::: DATASET CONTENT

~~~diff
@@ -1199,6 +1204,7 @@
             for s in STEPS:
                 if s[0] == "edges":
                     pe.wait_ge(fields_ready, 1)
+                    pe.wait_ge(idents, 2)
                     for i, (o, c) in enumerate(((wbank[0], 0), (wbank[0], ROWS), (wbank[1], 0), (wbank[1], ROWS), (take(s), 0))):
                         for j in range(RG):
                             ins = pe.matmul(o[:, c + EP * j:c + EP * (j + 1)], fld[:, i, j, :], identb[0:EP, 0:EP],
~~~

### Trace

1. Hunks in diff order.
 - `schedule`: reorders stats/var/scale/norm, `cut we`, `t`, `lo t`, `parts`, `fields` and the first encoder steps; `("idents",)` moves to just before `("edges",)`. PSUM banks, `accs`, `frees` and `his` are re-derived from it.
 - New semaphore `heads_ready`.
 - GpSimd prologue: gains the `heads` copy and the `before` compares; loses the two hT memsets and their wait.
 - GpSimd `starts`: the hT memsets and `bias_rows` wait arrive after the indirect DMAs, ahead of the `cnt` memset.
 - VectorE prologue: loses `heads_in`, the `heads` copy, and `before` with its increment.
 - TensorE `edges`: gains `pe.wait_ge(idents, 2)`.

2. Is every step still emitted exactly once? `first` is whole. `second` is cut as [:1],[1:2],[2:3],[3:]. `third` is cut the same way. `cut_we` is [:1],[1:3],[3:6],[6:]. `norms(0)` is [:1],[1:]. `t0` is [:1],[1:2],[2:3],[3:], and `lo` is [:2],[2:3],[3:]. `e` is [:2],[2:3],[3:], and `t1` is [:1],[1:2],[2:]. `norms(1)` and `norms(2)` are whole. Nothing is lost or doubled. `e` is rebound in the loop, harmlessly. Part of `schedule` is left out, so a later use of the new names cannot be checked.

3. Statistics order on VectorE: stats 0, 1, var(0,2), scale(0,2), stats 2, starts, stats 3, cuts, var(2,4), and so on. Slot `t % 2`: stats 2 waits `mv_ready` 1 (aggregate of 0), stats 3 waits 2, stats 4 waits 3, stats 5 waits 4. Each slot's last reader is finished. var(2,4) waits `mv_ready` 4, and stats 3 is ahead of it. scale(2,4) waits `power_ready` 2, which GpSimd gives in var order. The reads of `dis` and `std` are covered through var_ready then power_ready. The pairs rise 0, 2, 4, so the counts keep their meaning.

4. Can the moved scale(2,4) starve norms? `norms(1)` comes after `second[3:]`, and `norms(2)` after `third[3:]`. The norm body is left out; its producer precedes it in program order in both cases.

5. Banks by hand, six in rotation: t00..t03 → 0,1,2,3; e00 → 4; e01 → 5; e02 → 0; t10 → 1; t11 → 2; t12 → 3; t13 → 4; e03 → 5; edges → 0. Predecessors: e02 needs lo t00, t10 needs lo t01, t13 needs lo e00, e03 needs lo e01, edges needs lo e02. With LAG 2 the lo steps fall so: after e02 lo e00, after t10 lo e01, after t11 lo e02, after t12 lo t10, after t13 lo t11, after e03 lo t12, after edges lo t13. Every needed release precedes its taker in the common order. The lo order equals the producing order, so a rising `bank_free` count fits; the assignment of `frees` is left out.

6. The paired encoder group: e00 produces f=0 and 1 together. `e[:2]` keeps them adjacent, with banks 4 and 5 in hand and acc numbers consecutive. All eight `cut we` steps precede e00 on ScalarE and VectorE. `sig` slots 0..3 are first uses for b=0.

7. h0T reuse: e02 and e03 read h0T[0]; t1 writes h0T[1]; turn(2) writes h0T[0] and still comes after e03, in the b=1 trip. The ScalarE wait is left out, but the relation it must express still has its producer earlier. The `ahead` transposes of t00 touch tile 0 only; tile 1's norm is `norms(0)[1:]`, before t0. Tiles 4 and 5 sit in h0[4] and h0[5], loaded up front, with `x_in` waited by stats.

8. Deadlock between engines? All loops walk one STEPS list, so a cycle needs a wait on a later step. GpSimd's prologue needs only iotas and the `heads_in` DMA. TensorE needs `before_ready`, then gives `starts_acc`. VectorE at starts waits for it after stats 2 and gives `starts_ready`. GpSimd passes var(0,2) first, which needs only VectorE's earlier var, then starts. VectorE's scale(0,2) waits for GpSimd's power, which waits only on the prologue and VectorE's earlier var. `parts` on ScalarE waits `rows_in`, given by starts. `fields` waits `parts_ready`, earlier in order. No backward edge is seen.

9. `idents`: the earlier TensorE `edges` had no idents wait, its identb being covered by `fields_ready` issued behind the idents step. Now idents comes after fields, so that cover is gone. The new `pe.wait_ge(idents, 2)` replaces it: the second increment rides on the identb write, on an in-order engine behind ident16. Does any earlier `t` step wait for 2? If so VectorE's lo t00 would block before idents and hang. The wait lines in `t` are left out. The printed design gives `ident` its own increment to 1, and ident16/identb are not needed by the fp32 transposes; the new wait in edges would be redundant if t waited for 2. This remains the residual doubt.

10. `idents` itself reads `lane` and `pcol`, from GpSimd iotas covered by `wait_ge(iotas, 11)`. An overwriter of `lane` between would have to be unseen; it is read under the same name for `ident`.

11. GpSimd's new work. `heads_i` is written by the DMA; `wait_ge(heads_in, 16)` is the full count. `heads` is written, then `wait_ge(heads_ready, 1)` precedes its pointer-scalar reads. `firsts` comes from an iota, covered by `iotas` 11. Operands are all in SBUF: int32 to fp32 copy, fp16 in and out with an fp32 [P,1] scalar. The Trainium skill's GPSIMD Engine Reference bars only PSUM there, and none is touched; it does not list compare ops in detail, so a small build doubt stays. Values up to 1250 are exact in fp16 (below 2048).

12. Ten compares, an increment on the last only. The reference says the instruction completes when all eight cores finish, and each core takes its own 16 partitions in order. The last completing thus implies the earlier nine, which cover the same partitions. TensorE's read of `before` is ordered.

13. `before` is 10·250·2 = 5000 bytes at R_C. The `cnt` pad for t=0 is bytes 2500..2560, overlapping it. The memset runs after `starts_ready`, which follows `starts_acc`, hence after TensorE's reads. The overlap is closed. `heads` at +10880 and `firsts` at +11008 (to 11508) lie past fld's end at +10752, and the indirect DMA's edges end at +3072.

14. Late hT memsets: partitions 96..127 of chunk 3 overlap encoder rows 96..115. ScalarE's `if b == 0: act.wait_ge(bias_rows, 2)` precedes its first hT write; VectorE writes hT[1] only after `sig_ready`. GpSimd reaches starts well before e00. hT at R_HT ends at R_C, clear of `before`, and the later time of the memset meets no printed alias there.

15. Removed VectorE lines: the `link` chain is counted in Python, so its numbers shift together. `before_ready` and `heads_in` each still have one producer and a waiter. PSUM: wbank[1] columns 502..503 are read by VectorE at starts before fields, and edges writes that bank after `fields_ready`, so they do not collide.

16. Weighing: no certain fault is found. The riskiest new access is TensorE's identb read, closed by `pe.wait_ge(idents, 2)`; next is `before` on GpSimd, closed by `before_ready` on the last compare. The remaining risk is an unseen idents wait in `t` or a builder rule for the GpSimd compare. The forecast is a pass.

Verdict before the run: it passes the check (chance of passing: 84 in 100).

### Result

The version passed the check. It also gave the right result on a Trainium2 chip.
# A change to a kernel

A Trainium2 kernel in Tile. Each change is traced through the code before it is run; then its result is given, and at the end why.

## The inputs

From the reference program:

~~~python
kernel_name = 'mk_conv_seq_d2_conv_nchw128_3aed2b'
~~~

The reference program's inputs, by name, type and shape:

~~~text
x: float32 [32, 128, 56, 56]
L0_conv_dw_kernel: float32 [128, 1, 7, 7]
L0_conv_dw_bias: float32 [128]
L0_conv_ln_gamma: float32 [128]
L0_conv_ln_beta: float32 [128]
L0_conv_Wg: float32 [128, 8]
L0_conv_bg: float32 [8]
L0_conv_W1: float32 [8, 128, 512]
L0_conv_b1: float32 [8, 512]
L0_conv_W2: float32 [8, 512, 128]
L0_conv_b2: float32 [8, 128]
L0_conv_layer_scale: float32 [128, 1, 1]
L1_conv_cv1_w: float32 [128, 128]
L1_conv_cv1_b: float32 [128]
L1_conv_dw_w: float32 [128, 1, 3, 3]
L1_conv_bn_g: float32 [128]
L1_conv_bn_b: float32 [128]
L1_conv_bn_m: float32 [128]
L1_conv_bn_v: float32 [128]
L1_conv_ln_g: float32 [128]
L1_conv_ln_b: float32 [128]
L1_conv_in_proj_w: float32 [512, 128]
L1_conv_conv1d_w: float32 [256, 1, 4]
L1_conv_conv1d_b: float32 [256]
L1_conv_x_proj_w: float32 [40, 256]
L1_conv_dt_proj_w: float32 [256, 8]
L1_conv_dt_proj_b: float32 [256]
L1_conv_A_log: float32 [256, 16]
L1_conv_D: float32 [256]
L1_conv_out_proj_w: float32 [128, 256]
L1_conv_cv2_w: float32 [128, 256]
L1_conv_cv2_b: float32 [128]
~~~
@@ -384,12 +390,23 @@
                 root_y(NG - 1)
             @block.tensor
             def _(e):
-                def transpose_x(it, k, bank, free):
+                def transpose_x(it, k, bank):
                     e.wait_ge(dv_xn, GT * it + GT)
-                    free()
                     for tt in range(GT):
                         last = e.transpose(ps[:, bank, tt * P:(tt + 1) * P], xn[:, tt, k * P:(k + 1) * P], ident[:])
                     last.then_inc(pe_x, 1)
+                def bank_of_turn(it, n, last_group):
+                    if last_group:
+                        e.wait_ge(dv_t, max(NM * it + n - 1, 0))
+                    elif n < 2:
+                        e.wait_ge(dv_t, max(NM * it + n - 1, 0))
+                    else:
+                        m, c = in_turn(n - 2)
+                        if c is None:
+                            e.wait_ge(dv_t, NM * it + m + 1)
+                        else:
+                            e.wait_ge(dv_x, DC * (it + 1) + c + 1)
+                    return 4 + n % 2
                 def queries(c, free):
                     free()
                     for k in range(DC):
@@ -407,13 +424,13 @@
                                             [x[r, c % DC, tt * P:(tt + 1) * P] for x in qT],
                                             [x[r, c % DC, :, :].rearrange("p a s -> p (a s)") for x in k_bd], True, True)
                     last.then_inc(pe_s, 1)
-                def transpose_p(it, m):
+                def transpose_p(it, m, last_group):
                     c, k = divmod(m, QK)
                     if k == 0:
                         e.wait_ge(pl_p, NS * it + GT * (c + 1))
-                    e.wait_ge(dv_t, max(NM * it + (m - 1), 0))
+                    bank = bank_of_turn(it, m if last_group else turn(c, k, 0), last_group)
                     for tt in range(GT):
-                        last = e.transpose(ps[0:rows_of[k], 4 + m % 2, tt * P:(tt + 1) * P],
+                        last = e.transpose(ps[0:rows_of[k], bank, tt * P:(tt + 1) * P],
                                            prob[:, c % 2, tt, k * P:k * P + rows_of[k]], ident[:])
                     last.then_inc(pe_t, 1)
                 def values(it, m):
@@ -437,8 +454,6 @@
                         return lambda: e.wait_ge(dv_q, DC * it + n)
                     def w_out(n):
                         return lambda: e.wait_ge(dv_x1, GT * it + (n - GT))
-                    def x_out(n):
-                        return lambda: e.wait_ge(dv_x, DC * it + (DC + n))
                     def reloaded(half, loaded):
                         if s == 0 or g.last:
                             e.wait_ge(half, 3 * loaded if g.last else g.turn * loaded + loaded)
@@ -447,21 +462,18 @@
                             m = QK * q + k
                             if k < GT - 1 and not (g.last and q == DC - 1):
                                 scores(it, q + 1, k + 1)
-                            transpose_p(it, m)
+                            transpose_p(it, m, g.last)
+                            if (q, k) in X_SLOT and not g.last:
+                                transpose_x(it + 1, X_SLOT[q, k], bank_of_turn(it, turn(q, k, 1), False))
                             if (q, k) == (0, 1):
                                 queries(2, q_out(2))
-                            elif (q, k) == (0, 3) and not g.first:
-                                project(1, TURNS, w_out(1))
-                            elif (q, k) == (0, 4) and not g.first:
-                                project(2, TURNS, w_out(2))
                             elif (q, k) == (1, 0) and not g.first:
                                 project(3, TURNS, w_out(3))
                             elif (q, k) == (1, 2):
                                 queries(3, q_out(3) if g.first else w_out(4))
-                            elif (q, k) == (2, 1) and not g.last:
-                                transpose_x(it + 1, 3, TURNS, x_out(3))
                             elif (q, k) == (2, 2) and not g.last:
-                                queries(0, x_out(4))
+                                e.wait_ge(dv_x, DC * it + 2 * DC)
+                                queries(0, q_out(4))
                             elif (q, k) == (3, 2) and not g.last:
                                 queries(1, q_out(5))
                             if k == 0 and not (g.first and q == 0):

::::::

Copy out each line of the listing that holds the string "loses".

 - GpSimd prologue: gains the `heads` copy and the `before` compares; loses the two hT memsets and their wait.
 - VectorE prologue: loses `heads_in`, the `heads` copy, and `before` with its increment.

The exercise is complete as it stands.